For instance, I want to get the maximum-scoring interval in A
, among those intervals in A which fall in a merged row in M
. (Intervals in A
are disjoint.)
Here is one approach I tried, which is very slow:
#!/usr/bin/env python
import sys
import pyranges as pr
import pandas as pd
import numpy as np
in_fn = sys.argv[1]
bed_data = pr.read_bed(in_fn)
bed_merged = bed_data.merge()
def max_scoring_element_over_merged_elements(df):
new_df = pd.DataFrame()
for i in range(len(df)):
pd_row = pd.DataFrame(df.iloc[i]).T.reset_index(drop=True)
pr_row = pr.from_dict(pd_row)
candidates = bed_data.intersect(pr_row)
max_score = np.max(candidates.Score)
hit = candidates[(candidates.Score == max_score)].head(1) # grab one row, in case of ties
hit.df.columns = ["Hit{}".format(x) for x in hit.df.columns]
pd_row = pd.concat([pd_row, hit.df], axis=1)
new_df = new_df.append(pd_row)
return new_df
res = bed_merged.apply(max_scoring_element_over_merged_elements)
print(res)
This works on small files, but on anything like a typical input, this takes a very long time to run.
Using bedmap
/bedops
, for instance, this literally takes a fraction of a second to run on the command line:
$ bedmap --echo --max-element <(bedops --merge A.bed) A.bed > answer.bed
But the Python script above is using 100% CPU and takes at least longer than ten minutes (at which point I canceled it).
Is there a Pythonic/pyrange-ic/idiomatic way to efficiently do per-row operations with pyranges? Thanks!
Interesting problem, and thanks for sharing a solution. What part of the above
max_scoring_element_over_merged_elements()

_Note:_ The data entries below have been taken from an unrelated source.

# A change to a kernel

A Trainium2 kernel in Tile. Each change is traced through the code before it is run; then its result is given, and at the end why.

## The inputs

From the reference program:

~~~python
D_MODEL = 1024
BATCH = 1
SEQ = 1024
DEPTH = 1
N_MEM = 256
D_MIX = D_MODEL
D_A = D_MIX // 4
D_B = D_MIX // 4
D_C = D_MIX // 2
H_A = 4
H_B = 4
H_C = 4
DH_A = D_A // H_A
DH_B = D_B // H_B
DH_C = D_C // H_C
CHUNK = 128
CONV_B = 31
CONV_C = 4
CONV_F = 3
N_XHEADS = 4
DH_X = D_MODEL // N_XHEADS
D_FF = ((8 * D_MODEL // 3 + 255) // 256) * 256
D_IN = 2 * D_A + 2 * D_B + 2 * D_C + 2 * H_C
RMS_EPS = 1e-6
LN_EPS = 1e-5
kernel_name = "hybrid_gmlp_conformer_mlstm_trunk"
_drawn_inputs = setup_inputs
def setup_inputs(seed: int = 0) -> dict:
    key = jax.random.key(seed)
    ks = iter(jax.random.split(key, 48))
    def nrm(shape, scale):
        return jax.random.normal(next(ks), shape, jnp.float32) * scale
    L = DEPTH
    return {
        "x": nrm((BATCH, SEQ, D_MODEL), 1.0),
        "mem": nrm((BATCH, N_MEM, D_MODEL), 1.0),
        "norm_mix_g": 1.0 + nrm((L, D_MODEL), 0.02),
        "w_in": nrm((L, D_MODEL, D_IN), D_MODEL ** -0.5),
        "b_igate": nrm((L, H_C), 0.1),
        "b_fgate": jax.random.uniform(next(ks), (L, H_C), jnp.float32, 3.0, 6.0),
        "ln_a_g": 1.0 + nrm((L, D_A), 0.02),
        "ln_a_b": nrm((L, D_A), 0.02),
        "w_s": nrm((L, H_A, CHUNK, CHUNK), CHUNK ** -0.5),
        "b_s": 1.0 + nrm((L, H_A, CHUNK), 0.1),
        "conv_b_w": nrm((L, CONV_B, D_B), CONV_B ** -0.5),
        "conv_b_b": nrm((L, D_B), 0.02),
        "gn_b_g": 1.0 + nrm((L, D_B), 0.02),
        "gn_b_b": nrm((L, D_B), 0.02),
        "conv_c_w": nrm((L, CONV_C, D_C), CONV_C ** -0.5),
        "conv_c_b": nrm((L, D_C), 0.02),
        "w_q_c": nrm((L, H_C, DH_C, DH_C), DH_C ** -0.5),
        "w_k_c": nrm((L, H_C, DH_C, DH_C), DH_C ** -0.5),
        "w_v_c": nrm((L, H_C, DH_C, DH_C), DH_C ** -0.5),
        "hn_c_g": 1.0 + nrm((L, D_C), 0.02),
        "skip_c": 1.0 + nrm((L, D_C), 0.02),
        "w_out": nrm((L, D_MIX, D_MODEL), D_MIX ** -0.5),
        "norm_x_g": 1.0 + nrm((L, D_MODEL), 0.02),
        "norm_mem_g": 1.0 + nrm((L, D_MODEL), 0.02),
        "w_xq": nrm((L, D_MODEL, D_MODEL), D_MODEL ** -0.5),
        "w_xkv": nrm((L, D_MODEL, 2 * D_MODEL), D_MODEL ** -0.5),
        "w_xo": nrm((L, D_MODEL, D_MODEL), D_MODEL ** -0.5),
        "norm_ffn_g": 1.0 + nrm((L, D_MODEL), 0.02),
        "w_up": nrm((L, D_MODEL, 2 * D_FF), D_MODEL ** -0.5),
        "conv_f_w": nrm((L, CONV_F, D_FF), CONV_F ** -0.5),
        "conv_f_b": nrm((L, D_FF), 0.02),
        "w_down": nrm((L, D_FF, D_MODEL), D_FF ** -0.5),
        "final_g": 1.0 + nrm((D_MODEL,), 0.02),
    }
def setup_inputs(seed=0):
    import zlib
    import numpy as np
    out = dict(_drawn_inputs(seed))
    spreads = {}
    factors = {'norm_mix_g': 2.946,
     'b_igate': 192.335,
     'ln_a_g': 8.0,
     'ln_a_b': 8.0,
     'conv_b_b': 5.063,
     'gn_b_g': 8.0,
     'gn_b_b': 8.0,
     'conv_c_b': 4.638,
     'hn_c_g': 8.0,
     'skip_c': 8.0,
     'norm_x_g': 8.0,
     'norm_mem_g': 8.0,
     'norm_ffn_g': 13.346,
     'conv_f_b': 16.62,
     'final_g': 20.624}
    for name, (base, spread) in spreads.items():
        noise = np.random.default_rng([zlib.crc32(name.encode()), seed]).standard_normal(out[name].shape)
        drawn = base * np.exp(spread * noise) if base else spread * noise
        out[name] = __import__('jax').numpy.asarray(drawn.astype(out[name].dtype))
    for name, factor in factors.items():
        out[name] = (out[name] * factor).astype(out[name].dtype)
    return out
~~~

function do you think took the longest time for computation? Is it thecandidates = bed_data.intersect(pr_row)
part?That
intersect
call probably makes it an n^2 operation at that point, as opposed to two nlogn sorts. Converting each dataframe row back to a small pyranges object is likely adding a fair bit of runtime, too, as well as usingappend
to build a new dataframe row by row.The solution I provide has its own issues. Sorting twice is not great, and for statistical testing, it would be useful to pick from tied-score elements at random with uniform probability, say, as opposed to picking the first element (whatever that happens to be). Dropping duplicates probably uses a ton of memory to keep a second copy of merged intervals, along with the max-scoring element association. I'm not too familiar with pandas and tricks to get the best performance, so any thoughts on how to improve this would be welcome.